Staying positive and motivated can be tough when you’re counting the days ’til your next unemployment check. It’s scary and stressful, and generally sucks. Here are some suggestions to make it suck less:

  • Hang around people who have jobs. This may sound easier than it is in the current job market, since everyone and their Great-Grandma Mabel has been laid off, but contrary to popular belief there are actually still people who are working. You may wonder why the hell this will help you. There are 2 reasons. First, someone who is working is more likely to be around other people who are also working, and possibly have job leads. Second, though it’s not a bad thing to occasionally vent your frustration, you don’t want to wallow in it for too long, which is easy to do with your fellow unemployees (yes, I know it’s not a word. So sue me.). That doesn’t mean you should just diss your unemployed friends, or that job search groups aren’t helpful. They are, as long as they don’t become bitch-and-snivel sessions. Which brings me to my next point.
  • Banish people from your life who make you feel like crap. This is a good rule of thumb in general, but we’ll focus on how it relates to your job search. Assholes who bring you down, tell you you’ll never get a job, you can’t do this or that, discourage you, generally concentrate on the negative and tell you the roof will cave in are not people to hang with. Unless they’re roofers who actually know that, in fact, your roof will cave in, in which case you probably want to get the hell out of the house.
  • Do stuff. Volunteer, take a part-time job, join groups that relate to something you’re interested in. You’ll be less likely to lie around depressed, watching One Life to Live and Andy Griffith reruns. You’ll also get your social fix, have the chance to network and possibly find job leads, have something constructive to put on your resume for your unemployed time besides fixing the leaky faucet in the bathroom, keep your skills up, and maybe gain new skills that’ll help you get a job.
  • Do good stuff for yourself. Exercise. Gets those endorphins going, helps you be healthy and feel good.
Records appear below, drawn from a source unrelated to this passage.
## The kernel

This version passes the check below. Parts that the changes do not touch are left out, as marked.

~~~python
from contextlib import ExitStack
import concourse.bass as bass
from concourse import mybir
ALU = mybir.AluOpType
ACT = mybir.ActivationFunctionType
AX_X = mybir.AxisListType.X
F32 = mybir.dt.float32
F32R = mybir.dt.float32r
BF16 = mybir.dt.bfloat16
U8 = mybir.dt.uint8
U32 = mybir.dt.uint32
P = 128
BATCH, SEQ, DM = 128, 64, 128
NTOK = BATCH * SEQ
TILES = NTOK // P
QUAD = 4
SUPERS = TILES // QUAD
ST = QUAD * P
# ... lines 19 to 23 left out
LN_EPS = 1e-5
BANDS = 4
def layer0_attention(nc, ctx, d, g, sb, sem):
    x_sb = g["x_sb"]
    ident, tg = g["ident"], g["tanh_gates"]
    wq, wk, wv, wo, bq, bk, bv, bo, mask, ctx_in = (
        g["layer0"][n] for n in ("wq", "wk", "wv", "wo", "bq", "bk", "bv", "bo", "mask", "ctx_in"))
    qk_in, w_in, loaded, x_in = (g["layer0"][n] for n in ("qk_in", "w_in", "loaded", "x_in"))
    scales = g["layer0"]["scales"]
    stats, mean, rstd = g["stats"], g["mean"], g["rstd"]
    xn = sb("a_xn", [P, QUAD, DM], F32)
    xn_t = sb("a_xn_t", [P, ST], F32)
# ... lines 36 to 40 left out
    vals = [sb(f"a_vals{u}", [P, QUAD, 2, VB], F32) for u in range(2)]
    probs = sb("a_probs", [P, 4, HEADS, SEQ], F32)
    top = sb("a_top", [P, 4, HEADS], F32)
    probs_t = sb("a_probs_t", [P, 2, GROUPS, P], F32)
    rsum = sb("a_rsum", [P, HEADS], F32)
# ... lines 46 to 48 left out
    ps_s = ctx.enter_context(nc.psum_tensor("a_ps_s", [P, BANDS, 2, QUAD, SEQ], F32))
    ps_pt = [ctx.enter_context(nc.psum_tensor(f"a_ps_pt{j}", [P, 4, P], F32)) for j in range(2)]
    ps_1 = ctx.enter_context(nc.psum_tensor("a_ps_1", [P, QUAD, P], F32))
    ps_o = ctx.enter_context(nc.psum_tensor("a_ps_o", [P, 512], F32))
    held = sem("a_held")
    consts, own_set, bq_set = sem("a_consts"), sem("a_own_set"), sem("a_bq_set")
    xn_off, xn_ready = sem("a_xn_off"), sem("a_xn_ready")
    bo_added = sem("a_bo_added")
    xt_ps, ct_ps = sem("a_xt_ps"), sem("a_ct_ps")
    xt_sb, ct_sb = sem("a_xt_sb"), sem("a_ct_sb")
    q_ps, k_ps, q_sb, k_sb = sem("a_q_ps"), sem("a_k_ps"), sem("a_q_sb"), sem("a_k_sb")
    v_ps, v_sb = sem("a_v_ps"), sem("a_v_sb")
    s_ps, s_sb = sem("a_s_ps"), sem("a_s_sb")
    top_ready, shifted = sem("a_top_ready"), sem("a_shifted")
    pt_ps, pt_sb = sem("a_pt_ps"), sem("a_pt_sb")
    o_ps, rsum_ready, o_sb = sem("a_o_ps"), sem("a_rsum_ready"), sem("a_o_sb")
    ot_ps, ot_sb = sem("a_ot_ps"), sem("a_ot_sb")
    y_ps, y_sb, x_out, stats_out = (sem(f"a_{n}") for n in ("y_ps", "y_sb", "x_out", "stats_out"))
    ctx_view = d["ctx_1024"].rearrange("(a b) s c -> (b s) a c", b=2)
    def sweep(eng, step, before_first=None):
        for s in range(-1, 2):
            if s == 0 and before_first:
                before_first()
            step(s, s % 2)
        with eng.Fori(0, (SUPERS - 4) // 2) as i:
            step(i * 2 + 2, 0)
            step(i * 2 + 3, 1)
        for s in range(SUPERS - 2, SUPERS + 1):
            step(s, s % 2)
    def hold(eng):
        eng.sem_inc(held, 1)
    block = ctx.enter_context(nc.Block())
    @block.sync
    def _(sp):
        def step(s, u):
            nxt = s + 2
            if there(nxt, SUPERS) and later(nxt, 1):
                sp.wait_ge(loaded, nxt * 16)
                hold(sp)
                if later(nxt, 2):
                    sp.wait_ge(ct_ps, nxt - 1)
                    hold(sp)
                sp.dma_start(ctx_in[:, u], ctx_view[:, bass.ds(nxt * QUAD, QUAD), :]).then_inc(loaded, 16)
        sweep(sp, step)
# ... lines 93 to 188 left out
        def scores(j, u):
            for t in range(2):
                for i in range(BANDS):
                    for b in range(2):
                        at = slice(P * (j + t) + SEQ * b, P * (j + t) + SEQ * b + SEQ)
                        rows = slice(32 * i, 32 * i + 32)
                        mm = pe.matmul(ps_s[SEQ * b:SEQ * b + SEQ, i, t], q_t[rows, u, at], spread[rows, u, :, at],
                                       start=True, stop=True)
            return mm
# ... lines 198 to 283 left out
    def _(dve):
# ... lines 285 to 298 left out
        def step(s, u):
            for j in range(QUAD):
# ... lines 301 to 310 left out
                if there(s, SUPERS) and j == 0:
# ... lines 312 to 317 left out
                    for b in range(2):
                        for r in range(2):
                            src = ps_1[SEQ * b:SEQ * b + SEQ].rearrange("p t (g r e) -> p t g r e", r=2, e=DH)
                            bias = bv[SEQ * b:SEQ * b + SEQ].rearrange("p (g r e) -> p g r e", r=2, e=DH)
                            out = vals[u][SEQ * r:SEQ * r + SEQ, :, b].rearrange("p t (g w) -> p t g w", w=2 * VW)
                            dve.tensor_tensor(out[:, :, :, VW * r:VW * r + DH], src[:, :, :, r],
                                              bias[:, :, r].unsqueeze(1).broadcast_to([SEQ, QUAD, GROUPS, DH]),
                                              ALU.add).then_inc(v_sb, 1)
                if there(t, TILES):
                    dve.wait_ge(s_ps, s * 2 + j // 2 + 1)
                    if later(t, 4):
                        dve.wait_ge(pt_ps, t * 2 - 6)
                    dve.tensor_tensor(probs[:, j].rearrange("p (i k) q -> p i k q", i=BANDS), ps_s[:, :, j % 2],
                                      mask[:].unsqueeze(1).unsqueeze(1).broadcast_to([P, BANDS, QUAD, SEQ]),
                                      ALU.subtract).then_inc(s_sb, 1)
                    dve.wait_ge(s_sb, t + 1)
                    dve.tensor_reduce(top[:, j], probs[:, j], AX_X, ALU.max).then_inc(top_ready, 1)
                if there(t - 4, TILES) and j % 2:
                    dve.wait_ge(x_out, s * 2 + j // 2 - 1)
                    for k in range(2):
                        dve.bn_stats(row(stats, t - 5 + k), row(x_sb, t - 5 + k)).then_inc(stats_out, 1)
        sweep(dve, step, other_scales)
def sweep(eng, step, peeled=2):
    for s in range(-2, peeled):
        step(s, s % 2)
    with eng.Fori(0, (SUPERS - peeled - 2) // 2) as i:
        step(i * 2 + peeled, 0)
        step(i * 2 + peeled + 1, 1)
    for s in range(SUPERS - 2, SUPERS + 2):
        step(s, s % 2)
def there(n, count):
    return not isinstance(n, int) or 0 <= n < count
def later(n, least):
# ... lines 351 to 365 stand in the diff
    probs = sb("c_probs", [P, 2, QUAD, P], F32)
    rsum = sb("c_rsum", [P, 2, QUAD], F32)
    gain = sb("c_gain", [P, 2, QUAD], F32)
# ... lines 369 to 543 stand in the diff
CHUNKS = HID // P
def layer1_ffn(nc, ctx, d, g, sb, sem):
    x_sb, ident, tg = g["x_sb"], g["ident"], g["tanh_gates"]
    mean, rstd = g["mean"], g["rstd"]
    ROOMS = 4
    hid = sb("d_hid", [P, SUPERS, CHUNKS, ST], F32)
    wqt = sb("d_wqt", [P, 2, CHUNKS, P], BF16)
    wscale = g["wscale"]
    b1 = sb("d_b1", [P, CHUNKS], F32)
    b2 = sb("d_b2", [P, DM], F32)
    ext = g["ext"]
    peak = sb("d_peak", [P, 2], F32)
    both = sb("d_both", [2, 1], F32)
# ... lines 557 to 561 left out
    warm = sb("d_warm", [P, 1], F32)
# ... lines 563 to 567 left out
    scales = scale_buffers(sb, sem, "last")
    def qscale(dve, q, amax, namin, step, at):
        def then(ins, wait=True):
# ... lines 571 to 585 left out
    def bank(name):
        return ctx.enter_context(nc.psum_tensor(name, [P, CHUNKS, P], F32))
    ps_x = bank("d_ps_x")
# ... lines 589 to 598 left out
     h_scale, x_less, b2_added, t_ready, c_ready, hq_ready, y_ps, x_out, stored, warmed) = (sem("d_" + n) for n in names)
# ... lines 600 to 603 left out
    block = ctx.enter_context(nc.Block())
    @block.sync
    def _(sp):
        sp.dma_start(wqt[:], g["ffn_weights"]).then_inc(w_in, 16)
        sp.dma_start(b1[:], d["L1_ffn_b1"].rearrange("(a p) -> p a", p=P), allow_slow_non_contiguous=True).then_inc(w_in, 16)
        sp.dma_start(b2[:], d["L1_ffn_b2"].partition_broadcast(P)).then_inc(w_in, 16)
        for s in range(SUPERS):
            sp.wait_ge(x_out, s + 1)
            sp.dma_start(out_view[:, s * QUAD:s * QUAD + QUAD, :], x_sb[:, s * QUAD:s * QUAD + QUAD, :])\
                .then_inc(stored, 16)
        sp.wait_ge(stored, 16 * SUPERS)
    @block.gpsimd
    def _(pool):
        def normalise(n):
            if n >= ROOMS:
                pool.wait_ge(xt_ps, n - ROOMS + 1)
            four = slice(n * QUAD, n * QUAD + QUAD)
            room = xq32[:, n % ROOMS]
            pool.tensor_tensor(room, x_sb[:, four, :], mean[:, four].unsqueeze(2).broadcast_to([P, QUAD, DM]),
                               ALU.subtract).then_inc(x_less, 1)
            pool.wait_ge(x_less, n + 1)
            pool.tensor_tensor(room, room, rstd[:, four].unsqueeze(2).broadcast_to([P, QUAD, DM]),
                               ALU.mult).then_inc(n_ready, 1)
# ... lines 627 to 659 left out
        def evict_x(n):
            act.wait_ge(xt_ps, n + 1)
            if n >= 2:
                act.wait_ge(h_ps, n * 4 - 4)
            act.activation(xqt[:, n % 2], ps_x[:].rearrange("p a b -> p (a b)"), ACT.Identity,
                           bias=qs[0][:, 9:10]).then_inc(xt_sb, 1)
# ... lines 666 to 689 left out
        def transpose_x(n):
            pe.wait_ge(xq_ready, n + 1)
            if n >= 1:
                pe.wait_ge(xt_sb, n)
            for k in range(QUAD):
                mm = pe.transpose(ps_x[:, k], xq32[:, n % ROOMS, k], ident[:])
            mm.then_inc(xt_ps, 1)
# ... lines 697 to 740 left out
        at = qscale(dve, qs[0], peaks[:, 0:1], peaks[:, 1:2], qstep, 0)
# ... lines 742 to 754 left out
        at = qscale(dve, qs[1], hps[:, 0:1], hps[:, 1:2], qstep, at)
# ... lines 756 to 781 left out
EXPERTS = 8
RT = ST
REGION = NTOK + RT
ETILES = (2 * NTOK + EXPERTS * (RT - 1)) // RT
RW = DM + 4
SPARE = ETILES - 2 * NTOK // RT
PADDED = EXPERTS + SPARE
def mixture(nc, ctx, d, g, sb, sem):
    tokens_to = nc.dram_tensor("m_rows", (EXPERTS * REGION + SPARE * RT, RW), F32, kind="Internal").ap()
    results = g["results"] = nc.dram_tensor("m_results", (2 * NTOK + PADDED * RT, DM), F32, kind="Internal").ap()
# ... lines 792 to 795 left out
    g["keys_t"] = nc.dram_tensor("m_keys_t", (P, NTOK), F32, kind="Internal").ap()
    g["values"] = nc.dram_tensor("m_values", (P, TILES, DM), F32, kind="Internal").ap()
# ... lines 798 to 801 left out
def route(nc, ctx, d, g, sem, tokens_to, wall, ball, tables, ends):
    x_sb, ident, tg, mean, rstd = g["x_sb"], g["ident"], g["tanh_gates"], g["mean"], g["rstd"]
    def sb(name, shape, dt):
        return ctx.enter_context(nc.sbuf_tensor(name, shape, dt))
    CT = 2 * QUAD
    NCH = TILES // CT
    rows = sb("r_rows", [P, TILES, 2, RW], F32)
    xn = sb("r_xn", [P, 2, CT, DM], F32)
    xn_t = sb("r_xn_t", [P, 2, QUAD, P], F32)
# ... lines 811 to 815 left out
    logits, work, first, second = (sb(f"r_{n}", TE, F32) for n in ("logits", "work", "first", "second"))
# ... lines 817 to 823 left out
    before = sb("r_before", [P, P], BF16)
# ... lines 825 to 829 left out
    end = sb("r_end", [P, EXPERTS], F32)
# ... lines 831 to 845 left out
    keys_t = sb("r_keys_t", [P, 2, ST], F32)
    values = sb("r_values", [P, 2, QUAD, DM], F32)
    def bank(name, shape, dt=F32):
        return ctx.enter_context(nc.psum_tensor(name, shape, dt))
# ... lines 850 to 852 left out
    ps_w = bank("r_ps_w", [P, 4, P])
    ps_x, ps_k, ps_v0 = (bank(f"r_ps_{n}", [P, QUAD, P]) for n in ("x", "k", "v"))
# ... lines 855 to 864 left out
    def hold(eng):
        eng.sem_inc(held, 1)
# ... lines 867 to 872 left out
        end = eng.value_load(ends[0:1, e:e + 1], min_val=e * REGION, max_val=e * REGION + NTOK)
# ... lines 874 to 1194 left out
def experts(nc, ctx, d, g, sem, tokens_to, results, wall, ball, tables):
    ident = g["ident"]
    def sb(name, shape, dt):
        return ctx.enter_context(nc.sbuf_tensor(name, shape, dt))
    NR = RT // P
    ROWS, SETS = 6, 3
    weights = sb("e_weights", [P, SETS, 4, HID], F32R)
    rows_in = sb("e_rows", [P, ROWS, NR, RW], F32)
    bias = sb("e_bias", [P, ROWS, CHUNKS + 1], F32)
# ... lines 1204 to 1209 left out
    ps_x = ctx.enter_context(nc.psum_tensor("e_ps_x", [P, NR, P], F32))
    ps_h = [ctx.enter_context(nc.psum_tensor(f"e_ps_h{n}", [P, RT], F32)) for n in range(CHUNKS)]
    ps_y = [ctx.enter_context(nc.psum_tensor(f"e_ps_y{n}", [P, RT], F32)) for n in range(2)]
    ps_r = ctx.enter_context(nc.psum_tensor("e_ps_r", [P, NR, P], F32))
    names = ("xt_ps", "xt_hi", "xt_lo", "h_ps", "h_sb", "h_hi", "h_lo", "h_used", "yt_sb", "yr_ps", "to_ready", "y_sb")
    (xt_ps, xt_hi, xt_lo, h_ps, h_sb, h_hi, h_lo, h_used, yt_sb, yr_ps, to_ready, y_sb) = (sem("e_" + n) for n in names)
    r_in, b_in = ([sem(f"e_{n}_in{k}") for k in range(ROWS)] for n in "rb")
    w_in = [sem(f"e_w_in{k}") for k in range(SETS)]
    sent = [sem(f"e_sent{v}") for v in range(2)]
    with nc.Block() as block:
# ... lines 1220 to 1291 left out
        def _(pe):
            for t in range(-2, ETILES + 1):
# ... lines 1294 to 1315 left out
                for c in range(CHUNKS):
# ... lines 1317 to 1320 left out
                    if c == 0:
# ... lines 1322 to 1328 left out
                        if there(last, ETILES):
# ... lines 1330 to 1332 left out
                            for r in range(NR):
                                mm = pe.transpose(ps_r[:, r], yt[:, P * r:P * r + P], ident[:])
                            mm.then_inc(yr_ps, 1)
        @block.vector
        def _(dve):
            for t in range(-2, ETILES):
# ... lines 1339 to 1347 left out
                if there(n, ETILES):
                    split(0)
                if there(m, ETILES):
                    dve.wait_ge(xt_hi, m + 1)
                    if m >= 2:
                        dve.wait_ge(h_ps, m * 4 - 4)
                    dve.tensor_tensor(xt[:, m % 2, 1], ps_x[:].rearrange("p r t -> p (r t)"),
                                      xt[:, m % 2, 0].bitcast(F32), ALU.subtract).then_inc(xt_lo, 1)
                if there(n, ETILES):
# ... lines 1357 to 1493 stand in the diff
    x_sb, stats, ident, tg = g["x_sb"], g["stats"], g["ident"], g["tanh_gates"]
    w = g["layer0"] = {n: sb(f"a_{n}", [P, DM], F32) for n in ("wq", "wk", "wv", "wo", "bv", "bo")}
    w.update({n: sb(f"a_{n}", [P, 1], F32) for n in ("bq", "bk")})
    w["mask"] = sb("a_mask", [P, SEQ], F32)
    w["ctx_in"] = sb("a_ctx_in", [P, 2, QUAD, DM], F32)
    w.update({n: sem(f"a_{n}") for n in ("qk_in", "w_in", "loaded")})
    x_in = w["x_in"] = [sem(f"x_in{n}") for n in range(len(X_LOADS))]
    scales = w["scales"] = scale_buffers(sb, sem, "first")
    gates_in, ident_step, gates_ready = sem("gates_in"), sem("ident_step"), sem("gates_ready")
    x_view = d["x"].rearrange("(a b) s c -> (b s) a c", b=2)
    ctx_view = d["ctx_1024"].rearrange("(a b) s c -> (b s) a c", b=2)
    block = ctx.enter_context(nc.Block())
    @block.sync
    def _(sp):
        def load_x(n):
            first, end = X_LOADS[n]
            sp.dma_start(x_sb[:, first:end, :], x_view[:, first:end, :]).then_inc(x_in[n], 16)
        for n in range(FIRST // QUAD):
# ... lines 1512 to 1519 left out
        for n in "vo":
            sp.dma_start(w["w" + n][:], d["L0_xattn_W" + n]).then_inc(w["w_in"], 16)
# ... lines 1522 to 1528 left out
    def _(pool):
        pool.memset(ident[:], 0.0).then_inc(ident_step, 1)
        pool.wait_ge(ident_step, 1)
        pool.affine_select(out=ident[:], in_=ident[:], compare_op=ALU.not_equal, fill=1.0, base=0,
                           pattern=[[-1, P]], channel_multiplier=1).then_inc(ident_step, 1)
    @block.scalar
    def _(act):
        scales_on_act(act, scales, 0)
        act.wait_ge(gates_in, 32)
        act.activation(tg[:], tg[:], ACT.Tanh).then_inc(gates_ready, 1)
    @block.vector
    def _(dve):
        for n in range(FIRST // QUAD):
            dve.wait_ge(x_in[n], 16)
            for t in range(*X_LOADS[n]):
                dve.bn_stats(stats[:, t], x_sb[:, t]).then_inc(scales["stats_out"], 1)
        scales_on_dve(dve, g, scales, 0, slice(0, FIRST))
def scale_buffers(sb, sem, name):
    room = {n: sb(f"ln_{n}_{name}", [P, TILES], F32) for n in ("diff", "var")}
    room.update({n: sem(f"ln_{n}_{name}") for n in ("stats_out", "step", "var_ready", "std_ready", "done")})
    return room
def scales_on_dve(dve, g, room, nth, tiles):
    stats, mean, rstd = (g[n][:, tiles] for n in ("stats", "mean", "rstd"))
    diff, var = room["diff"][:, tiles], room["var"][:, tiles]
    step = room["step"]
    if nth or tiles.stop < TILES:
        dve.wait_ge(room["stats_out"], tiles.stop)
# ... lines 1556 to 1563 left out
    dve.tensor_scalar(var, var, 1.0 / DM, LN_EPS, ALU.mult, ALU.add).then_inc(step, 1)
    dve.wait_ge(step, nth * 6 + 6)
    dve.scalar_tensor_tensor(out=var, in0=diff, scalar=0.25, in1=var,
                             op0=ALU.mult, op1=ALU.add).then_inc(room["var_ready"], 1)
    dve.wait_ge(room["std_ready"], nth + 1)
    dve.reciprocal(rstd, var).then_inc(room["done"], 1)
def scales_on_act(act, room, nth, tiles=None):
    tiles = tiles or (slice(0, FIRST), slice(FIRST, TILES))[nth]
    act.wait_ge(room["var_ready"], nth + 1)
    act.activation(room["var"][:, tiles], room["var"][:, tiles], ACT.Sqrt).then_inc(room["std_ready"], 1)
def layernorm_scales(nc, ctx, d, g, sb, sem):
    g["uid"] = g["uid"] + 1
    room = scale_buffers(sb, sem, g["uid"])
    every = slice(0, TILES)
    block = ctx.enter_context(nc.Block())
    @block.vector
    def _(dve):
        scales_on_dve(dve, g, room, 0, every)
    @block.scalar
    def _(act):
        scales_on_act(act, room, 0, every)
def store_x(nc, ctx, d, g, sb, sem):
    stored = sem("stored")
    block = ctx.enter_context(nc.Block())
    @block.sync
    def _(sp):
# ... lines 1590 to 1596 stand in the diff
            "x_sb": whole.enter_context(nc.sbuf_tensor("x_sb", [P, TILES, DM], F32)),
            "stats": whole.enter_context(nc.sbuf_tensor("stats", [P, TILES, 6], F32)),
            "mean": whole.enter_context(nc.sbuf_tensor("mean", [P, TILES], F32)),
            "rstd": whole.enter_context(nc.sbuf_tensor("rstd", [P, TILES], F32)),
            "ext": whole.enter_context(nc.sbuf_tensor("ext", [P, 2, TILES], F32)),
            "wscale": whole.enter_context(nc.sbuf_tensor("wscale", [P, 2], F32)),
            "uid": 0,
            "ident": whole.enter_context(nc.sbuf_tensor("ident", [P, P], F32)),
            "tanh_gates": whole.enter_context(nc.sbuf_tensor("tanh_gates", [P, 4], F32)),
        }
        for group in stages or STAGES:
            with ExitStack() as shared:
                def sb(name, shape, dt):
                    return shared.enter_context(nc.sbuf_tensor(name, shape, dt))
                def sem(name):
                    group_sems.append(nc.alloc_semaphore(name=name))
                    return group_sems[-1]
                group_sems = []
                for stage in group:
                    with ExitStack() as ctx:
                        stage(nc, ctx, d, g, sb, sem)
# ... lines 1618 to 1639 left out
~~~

Take a bath (no, not because you stink. Well, maybe you do, but how would I know that?). It’s a free way to relax and pamper yourself. You can even indulge in scents and bubbles — even if you’re a guy (of course if you are, I’d keep it to myself if I were you). Eat healthy, but give yourself a treat once in awhile. Do deep breathing or meditation or whatever you’re into to relax.
  • Do whatever’s worked in the past that makes you feel better and stay motivated. You would know that better than me. Refrain from doing the stuff that hasn’t worked or made you feel worse, since that would be stupid.

There is a time and place for whining. Like if you’re the siren on the roof of an ambulance when it’s rushing to the hospital with some shmuck who just got bonked on the head with one of those blue thingys that occasionally fall out of airplane toilets.

The time and place for whining is not in a job interview.  It’s not when you’re networking with people who may possibly know someone who knows someone who may provide a job lead or some helpful information. It’s not at your cousin’s 4th of July barbecue when your Aunt Melody with the hairy armpits asks you how your job search is going. In fact, I’d go so far as to say that there are few situations in which whining isn’t frowned on, and job search whining is one of the worst.

What exactly constitutes job search whining? Well, I’ll tell you. Here are some of the most whiny job search phrases, guaranteed to make someone want to smack you:

  • There are no jobs out there for me.
  • No one will hire me – I’m too old.
  • No one will hire me – I’m too young.
  • Nobody’s hiring.
  • You have to know someone to get a job – it’s not fair.

Now, I know the job market is still tight, though it is starting to come back.  And yes, age discrimination does exist, and employers want people who have experience. And “knowing someone,” otherwise known as networking, is more likely to work as a job search strategy than just spitting resumes indiscriminately out into the black void. Even during a recession, though, there are available jobs; people do get hired every day. And guess who the ones being hired are? The people who aren’t whining.